Die grosse Kammer hatte sich in der Herbstsession grossmehrheitlich für die Vorstösse ausgesprochen. Nur die SVP war dagegen, ein paar versprengte FDP-Mitglieder sowie Martin Bäumle von den Grünliberalen. Zuvor hatte der Bundesrat beschlossen, einem vom Europarat eingerichteten Schadensregister beizutreten. Dieses soll einerseits als Beweisarchiv für die von den Russen verursachten Schäden dienen. Cassis sieht darin auch ein mögliches Vehikel für einen Reparationsmechanismus zugunsten der Ukraine. Das Ganze verknüpft der FDP-Bundesrat Cassis mit der Ukraine Recovery Conference, die er als Bundespräsident 2022 in Lugano initiiert hatte.

Seine diplomatische Mission mag für die ukrainische Seite vielversprechend klingen. Russland nimmt die Bemühungen der Schweiz alles andere als neutral wahr. Für den Ständerat geht das alles zu weit. Zumindest hatte die zuständige Rechtskommission Anfang Jahr mit 7 zu 5 Stimmen beantragt, die völkerrechtlichen Experimente sein zu lassen und die Motionen abzulehnen.

Die Debatte in der kleinen Kammer ist für die anstehende Frühlingssession angesetzt. Sie könnte spannend werden. So betonte die Kommission unter dem Vorsitz des Zürcher SP-Ständerats Daniel Jositsch, dass staatliches Vermögen im Grundsatz durch die ebenfalls völkerrechtlich garantierte Staatenimmunität geschützt sei. Weiter war die Kommissionsmehrheit der Ansicht, dass sich die Motionen als kontraproduktiv herausstellen würden, indem sie «den Bundesrat in seiner aussenpolitischen Handlungsfreiheit allenfalls einschränken» könnten. Diese Bedenken erweisen sich heute schon als berechtigt.

Breit abgestützte Bedingungen

So war die Schweiz stark involviert im Vorhaben Selenskis, eine sogenannte Friedensformel für die Ukraine auszuarbeiten. An vier Treffen mit den Beratern für nationale Sicherheit aus über achtzig Staaten (unter Ausschluss der Russen) liessen die Ukrainer ihre zehn Bedingungen «für einen dauerhaften Frieden» breit abstützen – jüngst an einem Treffen in Davos. Zu den Maximalforderungen, mit denen Selenski gedenkt, in Friedensverhandlungen einzusteigen, gehören unter anderem der Abzug sämtlicher russischen Truppen, die Rückgabe eroberter Gebiete, Sicherheitsgarantien – und ein international abgestützter Reparationsmechanismus.
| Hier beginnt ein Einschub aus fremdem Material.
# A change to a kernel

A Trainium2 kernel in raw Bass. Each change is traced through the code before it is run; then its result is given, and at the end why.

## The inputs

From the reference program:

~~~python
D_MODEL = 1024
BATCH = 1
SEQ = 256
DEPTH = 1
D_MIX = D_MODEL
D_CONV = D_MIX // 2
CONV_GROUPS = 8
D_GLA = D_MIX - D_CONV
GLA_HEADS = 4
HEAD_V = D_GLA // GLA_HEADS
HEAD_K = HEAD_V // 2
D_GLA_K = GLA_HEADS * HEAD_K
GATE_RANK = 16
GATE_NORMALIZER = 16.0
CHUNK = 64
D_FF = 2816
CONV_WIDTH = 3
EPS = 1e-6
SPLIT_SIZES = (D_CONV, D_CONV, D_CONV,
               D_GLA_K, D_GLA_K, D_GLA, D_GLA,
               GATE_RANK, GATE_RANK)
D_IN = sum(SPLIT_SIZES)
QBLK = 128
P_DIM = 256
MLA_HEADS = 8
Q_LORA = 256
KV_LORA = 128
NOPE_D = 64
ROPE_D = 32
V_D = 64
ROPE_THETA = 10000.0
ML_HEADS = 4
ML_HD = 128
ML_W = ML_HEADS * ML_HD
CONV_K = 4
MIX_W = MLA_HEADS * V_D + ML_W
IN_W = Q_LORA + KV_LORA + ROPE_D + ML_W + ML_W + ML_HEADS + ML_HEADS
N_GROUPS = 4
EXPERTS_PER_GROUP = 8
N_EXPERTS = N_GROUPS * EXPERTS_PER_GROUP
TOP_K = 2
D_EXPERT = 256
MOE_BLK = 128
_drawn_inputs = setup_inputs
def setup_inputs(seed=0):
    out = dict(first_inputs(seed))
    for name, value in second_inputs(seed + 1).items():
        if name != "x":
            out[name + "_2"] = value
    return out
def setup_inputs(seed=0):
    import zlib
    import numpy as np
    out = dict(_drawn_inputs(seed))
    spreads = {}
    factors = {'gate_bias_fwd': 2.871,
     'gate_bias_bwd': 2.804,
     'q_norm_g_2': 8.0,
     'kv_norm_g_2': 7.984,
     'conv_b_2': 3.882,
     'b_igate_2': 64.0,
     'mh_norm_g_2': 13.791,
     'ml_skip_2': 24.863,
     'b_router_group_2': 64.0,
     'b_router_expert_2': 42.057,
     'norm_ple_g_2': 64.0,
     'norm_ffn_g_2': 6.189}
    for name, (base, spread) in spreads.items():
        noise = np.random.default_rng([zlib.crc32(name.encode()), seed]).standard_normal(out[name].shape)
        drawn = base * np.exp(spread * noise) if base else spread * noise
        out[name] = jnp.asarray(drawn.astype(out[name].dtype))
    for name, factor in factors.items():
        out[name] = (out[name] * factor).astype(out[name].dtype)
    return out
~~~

Die Russen sollen an Friedensgesprächen teilnehmen, bei denen sie zur Kasse gebeten werden, obwohl sie den Krieg nicht verloren haben – ob Bundespräsidentin Amherd und Aussenminister Cassis dieses diplomatische Wunder gelingt, darf bezweifelt werden. Der Ständerat dürfte den Bundesräten daher einen Gefallen machen, wenn er die völkerrechtlichen Reformbemühungen drosselt und den Vorstoss versenkt.